Pour donner vie aux différents fragments d’existence qui entrent dans la composition de ce roman, dans son travail de reconstruction mémorielle et de falsification, le narrateur s’appuie sur des éléments extérieurs : une chanson, un morceau de musique, un roman, un poème, autant de marqueurs sur lesquels la mémoire est parvenue à se fixer, et qui témoignent chaque fois de l’époque évoquée.
Au cœur de ce dispositif, un personnage de femme s’impose peu à peu, créant ainsi le lien entre les différentes séquences. Dès lors, le véritable sujet du roman se fait jour : l’histoire d’un homme qui, ayant quitté la première femme qu’il a aimée, nourrit depuis le sentiment d’échapper à sa propre vie. Poursuivi par l’idée de la culpabilité, d’autant que l’intéressée est morte d’un cancer au début des années 2010, le narrateur tente bien tardivement de lui aménager une place centrale dans son existence, rétablissant pour l’occasion un semblant de cohérence dans un parcours à l’évidence erratique.
Le point de vue LC.
« Nous allons tous disparaître, et sans doute disparaissons-nous déjà » (p. 158).
Du premier récit de Patrick Varetz, Jusqu’au bonheur (P.O.L, 2010), nous retrouvons le fameux docteur Kuzlik, qui, contre les chimères particulières des aspirants au bonheur, prônait la désindividuation par renoncements successifs : consulté dans sa jeunesse, le narrant évoque la lubie du diplômé de la Faculté de Lille, qui « en revient toujours à faire le lien quel que soit le sujet avec le processus de déshumanisation mis en œuvre dans les camps nazis » (p. 142).
Dans Jusqu’au bonheur, fable sur l’aliénation contemporaine, les six titres sont empruntés à la Genèse ; dans ce dernier, l’un de ses meilleurs pour la densité stylistique et la subtilité de sa construction, le premier et le dernier chapitre se réfèrent au Yi Jing, Le Livre des changements, de J. – D. Javary et P. Faure (Albin Michel, 2002) : avant même d’atteindre l’âge adulte, l’hexagramme 57 le place sous ce triple signe, « le doux, le pénétrant, le vent » ; beaucoup plus tard (2011 ?), c’est l’hexagramme 17 qui prévaut, selon lequel, en tant qu’écrivain, il lui faut renoncer au matériau originel, celui – tragique – de son enfance.
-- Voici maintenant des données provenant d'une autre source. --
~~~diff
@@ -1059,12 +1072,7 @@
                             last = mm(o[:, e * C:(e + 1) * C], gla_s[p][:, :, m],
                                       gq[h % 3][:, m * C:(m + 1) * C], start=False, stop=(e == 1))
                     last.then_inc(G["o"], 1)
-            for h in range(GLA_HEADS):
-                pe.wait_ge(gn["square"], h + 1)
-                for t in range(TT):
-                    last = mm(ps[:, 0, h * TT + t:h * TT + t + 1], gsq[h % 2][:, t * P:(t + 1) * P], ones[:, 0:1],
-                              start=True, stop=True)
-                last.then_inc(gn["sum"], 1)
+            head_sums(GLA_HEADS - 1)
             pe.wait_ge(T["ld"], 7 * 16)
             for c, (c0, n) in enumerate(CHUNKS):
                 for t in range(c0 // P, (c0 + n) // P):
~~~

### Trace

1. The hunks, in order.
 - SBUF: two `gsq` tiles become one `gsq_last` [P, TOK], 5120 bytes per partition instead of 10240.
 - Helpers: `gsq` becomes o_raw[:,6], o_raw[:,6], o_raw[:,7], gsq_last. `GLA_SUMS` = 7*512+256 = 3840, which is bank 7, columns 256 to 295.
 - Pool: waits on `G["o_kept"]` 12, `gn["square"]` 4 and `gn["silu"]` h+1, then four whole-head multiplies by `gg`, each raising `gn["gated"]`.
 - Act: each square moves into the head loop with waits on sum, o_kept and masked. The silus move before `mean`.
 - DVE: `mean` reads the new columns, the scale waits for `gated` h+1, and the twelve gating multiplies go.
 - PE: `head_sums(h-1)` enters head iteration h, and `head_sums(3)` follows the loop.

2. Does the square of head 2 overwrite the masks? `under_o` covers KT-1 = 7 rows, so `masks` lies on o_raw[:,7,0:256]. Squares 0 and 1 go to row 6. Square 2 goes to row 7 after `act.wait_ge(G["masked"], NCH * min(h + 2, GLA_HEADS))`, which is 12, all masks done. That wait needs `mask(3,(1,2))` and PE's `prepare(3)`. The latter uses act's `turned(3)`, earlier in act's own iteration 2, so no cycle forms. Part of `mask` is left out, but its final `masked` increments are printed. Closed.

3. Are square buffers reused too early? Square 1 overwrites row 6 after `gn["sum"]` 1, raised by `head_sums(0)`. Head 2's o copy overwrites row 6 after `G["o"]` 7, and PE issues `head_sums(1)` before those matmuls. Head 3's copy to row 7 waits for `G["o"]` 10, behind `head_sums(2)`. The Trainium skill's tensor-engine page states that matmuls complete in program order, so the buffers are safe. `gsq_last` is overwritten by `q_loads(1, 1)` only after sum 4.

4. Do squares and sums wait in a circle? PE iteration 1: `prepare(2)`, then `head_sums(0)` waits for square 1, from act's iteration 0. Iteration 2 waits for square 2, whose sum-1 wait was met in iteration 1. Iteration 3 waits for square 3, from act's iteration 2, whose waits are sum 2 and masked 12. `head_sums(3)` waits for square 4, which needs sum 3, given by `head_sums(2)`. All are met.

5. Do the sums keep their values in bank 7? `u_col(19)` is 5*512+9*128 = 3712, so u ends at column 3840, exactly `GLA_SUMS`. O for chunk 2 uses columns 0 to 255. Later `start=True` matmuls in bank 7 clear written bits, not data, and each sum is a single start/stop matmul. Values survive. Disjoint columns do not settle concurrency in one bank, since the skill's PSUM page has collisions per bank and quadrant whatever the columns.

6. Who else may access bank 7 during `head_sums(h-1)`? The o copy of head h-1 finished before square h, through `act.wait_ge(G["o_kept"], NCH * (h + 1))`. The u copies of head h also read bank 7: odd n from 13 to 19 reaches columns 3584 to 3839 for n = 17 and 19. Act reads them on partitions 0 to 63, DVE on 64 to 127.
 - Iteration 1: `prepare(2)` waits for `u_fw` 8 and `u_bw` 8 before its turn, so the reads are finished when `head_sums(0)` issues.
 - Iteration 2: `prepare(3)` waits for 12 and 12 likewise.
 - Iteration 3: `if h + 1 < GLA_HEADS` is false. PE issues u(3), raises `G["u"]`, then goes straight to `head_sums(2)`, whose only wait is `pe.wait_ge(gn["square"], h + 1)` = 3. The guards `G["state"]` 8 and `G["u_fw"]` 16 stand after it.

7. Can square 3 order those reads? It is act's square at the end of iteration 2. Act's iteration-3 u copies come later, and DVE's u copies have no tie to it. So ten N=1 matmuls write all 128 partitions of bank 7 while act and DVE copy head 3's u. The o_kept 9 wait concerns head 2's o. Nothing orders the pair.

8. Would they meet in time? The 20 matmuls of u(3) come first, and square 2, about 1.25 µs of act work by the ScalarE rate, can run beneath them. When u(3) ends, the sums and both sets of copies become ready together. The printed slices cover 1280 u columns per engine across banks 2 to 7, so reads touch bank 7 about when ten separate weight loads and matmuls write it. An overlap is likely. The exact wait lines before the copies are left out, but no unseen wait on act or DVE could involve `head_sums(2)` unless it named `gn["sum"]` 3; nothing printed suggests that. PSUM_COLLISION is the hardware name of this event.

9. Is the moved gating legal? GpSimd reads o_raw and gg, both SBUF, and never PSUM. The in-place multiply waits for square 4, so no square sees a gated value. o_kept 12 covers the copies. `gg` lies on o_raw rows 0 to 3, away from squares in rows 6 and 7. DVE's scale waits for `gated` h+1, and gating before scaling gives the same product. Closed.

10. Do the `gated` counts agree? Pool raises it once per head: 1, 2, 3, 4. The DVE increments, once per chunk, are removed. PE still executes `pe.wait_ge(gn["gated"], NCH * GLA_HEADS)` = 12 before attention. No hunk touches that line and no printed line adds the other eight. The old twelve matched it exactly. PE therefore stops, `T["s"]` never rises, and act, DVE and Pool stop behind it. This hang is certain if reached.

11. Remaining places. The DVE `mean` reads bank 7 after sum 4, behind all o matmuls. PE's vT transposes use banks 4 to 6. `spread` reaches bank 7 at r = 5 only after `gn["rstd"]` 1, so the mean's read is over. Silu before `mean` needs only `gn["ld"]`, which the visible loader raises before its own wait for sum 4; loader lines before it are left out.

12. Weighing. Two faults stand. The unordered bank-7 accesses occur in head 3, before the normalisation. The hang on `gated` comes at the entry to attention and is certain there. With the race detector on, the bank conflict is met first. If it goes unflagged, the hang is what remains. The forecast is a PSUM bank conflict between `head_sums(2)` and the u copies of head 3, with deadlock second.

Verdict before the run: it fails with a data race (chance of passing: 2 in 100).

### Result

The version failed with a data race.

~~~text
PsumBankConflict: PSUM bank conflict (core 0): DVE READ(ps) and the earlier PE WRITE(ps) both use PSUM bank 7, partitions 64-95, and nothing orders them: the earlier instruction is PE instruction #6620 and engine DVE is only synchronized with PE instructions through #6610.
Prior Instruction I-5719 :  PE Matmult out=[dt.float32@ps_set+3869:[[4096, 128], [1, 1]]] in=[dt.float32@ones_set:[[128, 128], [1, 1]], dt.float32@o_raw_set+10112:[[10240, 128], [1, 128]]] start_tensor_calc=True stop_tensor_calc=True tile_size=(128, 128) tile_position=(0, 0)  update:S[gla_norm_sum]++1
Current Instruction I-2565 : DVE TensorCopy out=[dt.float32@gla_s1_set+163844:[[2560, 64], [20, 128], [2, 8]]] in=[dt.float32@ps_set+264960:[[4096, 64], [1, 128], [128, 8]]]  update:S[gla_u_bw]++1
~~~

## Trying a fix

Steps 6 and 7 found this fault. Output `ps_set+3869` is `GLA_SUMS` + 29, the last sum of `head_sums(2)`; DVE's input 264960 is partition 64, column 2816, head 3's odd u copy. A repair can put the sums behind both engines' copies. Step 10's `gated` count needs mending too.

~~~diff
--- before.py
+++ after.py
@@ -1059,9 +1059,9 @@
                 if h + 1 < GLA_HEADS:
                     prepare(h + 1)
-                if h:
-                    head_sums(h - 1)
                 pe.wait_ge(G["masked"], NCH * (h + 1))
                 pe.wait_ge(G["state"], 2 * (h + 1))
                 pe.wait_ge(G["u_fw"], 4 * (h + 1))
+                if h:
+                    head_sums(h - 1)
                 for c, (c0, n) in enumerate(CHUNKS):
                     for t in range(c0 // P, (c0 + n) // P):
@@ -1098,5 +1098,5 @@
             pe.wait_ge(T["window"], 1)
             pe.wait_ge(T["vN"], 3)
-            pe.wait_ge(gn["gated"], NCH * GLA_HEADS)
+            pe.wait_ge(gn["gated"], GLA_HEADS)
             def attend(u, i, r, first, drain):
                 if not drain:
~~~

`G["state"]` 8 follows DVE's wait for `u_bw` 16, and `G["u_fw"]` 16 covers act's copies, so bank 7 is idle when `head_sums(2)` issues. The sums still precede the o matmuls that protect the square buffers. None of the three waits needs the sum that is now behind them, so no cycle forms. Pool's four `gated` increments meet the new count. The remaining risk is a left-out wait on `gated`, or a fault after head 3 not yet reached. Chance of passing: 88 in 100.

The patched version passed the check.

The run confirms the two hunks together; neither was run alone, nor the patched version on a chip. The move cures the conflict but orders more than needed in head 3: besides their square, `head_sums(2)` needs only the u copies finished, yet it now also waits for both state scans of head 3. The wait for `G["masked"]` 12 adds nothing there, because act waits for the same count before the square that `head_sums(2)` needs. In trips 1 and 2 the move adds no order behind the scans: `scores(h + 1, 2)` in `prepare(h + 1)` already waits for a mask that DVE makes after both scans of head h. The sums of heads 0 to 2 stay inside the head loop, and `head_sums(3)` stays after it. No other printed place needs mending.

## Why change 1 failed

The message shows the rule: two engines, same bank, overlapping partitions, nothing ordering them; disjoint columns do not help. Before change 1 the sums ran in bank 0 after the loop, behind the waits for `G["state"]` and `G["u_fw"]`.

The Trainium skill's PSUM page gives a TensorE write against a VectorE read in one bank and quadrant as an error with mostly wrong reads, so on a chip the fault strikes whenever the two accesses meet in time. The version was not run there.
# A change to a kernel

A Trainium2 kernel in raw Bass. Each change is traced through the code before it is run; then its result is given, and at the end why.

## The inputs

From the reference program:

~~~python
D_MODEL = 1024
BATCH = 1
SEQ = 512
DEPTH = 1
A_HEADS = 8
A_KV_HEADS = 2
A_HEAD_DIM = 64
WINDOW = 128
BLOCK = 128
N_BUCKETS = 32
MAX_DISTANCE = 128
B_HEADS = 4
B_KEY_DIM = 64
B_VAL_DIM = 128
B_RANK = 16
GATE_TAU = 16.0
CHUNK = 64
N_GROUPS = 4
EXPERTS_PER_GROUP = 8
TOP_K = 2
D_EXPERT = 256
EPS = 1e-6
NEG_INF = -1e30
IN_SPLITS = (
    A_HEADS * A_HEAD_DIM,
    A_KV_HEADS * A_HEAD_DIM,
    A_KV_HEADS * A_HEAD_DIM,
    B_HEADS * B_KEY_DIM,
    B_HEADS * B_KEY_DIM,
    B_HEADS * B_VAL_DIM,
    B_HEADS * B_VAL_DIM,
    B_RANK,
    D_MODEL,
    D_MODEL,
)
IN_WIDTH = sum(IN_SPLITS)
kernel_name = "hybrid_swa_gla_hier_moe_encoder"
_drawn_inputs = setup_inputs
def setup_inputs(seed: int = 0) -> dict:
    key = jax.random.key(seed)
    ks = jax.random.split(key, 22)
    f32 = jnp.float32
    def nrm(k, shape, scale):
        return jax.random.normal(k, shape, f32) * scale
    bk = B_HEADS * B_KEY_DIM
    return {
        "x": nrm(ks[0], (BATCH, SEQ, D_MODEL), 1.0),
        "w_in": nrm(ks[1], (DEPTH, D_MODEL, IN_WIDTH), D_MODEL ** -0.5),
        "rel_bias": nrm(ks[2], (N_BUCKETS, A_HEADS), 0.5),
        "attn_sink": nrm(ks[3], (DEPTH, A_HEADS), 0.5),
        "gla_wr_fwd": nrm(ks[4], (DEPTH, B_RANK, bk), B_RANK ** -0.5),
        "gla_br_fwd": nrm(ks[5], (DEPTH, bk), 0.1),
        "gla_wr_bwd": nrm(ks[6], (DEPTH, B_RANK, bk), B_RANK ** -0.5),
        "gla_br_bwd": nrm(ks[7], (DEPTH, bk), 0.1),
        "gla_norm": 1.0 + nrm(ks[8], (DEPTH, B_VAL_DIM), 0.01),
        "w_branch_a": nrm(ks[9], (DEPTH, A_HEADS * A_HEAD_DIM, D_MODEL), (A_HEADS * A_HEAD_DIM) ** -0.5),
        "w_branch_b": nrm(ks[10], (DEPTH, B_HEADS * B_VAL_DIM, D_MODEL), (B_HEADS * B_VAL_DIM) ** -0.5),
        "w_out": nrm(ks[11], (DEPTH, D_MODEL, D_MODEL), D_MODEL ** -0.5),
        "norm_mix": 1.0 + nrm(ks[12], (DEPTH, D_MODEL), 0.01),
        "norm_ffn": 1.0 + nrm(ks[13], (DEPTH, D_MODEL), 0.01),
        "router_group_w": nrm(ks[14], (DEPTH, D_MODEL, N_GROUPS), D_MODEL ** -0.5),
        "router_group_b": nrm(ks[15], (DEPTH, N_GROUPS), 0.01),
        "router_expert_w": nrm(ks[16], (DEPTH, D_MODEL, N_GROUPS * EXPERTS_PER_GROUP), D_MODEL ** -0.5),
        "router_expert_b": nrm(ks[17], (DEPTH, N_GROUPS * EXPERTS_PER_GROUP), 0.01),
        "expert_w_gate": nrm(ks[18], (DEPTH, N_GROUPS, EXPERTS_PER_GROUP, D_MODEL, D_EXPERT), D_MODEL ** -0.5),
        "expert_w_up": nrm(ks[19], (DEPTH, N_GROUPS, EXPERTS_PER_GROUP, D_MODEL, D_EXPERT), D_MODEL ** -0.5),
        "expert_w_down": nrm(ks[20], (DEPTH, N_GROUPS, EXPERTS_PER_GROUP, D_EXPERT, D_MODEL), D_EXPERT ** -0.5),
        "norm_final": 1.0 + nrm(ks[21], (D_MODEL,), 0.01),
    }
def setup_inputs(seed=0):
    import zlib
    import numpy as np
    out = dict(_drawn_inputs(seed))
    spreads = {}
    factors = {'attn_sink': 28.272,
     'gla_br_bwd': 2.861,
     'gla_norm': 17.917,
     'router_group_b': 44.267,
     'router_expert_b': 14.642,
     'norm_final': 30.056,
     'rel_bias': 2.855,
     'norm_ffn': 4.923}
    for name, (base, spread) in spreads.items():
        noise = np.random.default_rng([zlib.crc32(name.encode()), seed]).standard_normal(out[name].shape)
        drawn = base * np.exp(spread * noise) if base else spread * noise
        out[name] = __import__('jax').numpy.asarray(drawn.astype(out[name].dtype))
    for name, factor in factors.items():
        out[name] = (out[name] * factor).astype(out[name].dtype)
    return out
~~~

Habiter les vides de son existence, telle semble être désormais sa tâche. Car, si « nous possédons tous une tache aveugle au fond de l’œil » (171), celle du narrateur ressortit à un innommable : cette poéfiction, ce roman lacunaire nous invite à faire le tour du nu-propriétaire afin de nous abîmer à notre tour dans le vide de son inexistence, à sonder l’insondable « trou noir » qui a aspiré « toute la violence et toute la folie » ayant constitué le matériau de ses premiers livres.